Seventy-seven of the 95 confirmed cases in Massachusetts have been linked to a meeting of executives with Biogen, a company based in Cambridge, next to Boston, that develops therapies for neurological diseases, state officials said. An additional 12 people who have tested positive for the virus outside Massachusetts have been linked to the Feb. 26-27 meeting, including five in North Carolina, two in Indiana, and one each in New Jersey, Tennessee and Washington, D.C., officials said.
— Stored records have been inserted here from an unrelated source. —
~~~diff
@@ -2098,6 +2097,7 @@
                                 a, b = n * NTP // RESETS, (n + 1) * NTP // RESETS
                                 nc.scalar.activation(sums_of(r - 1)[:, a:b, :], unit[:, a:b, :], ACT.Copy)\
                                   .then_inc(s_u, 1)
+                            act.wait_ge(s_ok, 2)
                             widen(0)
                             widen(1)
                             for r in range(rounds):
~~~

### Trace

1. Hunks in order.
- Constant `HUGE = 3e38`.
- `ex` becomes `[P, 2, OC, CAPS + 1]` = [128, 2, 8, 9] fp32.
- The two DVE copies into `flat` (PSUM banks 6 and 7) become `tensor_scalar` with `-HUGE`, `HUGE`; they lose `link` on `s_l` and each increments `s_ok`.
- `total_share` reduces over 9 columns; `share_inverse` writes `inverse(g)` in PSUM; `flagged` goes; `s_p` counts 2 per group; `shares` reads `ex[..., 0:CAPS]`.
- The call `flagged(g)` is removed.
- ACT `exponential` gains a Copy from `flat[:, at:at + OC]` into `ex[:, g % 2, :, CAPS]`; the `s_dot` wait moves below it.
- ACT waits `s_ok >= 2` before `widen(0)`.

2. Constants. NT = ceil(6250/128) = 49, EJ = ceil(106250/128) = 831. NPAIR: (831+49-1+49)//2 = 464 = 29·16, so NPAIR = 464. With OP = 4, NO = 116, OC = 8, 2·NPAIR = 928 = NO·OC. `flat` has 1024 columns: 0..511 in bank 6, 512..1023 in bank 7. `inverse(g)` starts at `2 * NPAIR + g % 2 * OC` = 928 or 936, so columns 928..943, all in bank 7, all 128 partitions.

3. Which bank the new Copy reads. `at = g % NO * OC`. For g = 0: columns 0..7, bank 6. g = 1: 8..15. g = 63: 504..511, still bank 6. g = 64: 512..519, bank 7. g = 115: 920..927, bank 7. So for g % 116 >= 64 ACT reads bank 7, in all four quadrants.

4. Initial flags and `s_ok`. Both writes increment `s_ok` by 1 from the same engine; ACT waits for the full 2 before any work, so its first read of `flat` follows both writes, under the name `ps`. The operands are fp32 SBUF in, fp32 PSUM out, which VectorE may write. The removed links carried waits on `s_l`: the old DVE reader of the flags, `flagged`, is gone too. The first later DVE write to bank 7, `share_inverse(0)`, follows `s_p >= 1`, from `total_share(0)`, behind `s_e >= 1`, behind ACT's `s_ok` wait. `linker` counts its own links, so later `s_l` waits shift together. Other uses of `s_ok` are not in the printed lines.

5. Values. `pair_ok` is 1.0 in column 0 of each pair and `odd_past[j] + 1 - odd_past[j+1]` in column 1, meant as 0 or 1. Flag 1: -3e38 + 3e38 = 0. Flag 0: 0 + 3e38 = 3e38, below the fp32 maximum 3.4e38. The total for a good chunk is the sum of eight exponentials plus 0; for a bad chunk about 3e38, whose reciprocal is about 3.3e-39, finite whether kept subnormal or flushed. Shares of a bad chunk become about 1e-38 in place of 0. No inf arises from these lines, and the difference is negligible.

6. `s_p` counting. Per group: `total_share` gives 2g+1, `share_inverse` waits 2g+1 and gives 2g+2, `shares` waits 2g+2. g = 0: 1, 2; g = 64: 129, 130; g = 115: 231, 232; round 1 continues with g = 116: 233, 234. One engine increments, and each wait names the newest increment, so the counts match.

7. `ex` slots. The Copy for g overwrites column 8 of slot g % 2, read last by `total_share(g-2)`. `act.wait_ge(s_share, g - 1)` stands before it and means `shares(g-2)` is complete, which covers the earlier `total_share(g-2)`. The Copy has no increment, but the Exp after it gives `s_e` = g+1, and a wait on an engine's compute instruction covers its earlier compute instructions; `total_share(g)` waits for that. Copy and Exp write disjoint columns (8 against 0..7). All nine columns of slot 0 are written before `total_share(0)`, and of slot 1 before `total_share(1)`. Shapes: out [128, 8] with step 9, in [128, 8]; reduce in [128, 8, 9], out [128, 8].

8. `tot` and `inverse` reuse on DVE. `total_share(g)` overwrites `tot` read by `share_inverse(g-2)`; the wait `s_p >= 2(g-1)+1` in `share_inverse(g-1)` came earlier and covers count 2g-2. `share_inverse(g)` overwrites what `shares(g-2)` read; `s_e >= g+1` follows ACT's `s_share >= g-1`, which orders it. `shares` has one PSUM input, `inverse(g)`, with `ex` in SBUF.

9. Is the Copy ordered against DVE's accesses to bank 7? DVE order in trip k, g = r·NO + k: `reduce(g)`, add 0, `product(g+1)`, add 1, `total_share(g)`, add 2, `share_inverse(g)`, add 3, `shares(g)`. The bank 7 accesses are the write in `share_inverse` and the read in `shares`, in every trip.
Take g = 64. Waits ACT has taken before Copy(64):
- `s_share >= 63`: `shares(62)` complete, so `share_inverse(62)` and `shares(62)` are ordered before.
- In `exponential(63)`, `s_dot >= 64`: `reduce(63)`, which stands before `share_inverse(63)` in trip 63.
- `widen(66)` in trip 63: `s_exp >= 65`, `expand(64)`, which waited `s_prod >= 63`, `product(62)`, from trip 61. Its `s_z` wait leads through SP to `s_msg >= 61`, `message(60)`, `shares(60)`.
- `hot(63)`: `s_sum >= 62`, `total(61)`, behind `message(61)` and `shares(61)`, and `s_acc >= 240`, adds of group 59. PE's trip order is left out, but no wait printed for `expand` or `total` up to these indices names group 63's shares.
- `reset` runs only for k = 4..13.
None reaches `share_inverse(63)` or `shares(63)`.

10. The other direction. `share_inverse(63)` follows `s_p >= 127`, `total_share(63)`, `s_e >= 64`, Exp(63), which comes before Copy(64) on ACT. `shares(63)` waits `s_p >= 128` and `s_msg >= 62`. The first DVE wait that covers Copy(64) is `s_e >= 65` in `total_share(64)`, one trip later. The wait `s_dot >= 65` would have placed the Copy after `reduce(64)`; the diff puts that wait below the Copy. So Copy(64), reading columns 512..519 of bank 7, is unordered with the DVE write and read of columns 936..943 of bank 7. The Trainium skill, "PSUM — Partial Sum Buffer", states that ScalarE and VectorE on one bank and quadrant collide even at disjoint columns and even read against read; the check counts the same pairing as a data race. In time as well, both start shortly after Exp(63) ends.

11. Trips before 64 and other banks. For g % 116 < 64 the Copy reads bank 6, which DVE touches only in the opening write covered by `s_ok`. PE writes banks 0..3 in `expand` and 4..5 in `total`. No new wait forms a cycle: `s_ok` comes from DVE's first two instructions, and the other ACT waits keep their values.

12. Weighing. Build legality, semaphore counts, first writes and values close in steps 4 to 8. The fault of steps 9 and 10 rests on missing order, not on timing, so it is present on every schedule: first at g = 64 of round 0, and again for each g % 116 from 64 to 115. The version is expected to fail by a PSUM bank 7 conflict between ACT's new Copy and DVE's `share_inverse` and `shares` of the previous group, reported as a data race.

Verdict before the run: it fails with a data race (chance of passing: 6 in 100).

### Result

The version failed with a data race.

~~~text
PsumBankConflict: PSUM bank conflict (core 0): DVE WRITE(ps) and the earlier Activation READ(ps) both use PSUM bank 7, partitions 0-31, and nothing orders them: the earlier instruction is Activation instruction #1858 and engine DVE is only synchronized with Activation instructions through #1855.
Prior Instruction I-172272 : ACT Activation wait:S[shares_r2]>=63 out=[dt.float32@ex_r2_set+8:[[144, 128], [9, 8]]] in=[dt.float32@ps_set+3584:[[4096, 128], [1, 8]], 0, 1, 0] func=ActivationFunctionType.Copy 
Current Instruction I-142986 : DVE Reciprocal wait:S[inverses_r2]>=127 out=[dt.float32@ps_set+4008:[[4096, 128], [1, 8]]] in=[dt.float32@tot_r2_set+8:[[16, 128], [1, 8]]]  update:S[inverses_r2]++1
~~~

Two tested positive in Europe, Biogen spokesman David Caouette said Wednesday.
The Biogen cluster underscores the danger in continuing to host business gatherings as the virus, which has sickened tens of thousands of people since emerging in China in December, spreads, said Marc Lipsitch, a Harvard University infectious disease epidemiologist.
“We need to stop having meetings like that,” he said, noting a smaller cluster had been linked to a business conference at the Grand Hyatt in Singapore in January. “I think a lot of companies have concluded that on their own.” The Boston conference gathered roughly 175 company executives for two days of meetings at the Marriott Long Wharf hotel, a striking brick landmark on the city’s scenic harborfront.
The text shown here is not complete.